[Assignment] Please look for the string "change" below and report every line in which it occurs.

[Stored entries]
+++++
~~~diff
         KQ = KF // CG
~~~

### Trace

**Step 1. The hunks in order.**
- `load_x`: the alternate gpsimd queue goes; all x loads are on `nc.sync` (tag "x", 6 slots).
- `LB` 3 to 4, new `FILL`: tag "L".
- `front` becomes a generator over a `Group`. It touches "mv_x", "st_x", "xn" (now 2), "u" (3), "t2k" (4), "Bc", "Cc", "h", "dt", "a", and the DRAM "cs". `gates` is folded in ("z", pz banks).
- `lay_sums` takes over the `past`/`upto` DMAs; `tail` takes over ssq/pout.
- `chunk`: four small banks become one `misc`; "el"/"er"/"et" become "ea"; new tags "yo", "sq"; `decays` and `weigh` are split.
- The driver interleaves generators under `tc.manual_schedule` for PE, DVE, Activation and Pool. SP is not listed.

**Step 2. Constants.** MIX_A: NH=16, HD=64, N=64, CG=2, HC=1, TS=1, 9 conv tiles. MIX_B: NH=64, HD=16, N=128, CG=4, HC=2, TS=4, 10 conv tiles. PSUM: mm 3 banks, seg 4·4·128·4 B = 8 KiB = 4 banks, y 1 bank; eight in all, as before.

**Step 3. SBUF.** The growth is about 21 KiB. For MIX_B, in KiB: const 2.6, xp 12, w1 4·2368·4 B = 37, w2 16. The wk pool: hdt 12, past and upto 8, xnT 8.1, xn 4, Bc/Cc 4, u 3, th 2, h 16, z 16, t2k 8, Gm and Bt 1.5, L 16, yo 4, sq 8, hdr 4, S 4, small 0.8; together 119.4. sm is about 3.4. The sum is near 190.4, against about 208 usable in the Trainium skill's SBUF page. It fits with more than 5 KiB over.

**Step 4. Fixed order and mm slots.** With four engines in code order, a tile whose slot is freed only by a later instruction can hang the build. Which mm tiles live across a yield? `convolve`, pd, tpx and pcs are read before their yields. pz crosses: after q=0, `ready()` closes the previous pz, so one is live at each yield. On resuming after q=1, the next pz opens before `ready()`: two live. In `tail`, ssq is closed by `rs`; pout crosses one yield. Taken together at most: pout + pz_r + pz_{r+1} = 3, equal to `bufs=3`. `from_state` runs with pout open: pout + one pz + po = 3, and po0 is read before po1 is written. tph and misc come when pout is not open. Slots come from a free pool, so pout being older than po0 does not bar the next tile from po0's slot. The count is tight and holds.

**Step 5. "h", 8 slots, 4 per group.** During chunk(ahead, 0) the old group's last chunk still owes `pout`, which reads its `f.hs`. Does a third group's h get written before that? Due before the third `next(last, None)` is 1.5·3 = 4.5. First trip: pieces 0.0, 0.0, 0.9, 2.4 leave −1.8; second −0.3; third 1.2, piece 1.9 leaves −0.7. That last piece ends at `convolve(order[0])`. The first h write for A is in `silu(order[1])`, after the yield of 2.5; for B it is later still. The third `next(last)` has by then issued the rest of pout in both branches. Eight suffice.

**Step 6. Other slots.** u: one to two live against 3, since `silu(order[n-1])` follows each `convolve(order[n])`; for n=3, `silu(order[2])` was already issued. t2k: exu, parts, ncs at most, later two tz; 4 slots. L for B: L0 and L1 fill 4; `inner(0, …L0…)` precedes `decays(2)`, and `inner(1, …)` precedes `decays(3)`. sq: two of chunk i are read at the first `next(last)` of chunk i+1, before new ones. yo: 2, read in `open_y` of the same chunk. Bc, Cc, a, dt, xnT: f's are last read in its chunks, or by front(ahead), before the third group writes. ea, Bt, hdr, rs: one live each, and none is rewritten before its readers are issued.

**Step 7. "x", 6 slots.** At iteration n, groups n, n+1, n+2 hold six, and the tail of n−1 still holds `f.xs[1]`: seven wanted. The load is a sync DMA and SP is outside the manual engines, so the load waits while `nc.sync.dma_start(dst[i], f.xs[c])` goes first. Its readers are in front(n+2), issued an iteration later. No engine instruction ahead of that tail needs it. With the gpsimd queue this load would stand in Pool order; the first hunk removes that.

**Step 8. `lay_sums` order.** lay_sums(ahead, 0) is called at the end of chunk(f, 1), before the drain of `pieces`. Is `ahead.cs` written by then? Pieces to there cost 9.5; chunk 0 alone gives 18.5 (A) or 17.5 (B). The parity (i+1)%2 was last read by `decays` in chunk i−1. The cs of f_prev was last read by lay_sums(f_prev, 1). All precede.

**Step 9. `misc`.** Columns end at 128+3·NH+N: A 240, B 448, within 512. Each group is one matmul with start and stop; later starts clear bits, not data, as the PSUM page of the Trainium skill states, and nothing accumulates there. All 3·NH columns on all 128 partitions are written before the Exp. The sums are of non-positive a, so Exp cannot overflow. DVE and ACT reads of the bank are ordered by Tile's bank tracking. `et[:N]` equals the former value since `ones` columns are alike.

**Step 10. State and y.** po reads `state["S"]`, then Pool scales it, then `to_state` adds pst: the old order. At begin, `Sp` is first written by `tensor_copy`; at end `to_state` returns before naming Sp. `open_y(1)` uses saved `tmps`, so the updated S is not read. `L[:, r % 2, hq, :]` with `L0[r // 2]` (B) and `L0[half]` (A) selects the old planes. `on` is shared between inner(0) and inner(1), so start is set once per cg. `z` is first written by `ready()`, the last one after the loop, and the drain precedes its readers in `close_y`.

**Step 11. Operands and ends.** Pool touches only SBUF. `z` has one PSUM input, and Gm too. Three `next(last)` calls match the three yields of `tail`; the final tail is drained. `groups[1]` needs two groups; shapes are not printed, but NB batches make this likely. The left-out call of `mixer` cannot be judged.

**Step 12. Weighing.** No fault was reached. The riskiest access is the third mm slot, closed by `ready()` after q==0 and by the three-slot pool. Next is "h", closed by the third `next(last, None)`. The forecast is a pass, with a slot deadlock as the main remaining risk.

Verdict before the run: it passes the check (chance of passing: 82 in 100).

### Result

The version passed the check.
+++++
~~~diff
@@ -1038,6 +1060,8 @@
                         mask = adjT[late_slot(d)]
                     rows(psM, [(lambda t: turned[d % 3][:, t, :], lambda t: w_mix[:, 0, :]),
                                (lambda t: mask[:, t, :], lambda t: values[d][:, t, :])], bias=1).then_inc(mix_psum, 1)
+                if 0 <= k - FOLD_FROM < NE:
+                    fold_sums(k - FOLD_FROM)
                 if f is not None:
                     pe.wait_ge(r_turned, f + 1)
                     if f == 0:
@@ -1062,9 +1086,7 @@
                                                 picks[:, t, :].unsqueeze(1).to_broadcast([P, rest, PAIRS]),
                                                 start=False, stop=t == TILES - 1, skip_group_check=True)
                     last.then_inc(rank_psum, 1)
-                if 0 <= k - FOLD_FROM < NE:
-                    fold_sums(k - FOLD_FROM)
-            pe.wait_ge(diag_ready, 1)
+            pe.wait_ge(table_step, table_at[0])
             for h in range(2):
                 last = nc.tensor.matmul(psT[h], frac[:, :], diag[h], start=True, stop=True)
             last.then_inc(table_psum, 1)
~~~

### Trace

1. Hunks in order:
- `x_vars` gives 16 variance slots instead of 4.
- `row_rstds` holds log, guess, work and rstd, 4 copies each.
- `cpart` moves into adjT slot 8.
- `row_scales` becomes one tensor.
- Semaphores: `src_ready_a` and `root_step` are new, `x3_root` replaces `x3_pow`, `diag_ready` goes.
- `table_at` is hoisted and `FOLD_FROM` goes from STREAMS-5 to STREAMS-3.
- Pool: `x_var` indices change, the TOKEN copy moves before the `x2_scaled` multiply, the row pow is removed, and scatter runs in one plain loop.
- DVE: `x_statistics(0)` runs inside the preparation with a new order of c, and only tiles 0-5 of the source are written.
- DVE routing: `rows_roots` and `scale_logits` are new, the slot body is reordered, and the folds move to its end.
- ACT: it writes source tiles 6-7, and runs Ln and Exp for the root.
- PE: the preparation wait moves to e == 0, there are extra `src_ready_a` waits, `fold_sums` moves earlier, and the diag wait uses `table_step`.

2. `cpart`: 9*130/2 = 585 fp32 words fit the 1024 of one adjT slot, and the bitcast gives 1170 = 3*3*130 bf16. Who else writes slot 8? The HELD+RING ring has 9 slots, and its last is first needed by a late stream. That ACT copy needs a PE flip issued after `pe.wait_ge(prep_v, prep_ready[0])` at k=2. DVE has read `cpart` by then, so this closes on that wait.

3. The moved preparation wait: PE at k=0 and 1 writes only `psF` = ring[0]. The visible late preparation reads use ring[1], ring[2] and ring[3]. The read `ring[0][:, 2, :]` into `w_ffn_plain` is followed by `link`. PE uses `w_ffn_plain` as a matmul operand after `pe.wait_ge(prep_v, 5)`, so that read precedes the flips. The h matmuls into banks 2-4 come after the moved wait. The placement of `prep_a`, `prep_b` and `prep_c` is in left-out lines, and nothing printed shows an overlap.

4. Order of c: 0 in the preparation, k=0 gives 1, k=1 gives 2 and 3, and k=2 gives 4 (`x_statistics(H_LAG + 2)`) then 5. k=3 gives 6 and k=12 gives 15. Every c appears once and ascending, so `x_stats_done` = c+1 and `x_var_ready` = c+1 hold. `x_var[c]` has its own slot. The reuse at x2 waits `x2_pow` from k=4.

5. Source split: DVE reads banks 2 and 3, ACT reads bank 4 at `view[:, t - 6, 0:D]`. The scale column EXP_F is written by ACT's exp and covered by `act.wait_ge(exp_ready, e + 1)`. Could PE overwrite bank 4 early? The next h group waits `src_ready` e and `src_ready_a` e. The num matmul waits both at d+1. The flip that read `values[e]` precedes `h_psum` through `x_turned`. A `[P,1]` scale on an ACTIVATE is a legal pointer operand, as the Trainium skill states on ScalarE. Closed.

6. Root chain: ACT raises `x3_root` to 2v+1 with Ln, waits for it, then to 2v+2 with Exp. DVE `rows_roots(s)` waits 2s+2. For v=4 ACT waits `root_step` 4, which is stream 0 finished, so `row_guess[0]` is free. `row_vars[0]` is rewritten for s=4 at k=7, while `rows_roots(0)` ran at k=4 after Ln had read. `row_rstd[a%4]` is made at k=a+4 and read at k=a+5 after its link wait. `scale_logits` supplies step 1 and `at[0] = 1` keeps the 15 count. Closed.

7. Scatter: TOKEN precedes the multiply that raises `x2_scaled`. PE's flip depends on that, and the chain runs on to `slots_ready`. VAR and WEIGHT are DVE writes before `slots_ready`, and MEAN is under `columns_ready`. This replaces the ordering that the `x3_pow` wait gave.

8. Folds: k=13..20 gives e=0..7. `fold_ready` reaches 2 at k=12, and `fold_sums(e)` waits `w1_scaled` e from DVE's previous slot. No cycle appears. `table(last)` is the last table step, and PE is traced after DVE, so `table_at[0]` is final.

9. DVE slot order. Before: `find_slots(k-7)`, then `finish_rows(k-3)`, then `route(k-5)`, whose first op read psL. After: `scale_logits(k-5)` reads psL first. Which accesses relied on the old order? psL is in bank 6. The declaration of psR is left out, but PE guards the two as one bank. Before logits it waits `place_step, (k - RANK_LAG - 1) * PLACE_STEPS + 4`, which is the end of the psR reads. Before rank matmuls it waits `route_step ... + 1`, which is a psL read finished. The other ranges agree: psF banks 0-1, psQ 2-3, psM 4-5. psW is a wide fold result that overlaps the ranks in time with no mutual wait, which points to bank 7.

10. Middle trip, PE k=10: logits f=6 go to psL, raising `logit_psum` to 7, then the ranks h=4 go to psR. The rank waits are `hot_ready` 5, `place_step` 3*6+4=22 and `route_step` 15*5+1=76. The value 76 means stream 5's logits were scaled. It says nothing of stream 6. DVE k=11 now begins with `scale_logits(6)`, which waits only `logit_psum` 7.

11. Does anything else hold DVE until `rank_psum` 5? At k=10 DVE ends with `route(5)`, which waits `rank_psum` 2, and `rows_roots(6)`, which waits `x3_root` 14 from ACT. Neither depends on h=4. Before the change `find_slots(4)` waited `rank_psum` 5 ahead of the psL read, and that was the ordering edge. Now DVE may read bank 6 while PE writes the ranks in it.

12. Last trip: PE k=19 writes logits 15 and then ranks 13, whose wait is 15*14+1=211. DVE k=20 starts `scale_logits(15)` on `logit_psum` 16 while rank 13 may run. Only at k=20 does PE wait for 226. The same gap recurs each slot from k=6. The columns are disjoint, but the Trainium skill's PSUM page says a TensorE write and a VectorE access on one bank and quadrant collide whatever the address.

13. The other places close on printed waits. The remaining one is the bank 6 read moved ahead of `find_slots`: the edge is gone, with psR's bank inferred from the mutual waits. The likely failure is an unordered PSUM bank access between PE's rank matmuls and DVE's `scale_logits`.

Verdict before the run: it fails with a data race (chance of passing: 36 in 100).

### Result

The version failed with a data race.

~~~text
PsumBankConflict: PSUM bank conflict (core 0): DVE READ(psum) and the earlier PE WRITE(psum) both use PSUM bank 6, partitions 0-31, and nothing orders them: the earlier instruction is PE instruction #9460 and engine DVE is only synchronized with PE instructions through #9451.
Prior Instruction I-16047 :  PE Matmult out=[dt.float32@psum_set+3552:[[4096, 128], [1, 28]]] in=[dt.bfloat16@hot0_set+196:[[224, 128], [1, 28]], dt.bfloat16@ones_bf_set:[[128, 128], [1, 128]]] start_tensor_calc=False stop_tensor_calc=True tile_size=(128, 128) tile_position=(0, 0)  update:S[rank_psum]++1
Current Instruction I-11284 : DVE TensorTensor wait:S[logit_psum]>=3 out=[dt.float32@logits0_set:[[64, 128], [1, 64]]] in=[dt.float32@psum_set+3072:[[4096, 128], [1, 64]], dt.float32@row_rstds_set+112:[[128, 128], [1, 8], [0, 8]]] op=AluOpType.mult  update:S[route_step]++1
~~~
+++++
[Task solution]
- Pool: `x_var` indices change, the TOKEN copy moves before the `x2_scaled` multiply, the row pow is removed, and scatter runs in one plain loop.
11. Does anything else hold DVE until `rank_psum` 5? At k=10 DVE ends with `route(5)`, which waits `rank_psum` 2, and `rows_roots(6)`, which waits `x3_root` 14 from ACT. Neither depends on h=4. Before the change `find_slots(4)` waited `rank_psum` 5 ahead of the psL read, and that was the ordering edge. Now DVE may read bank 6 while PE writes the ranks in it.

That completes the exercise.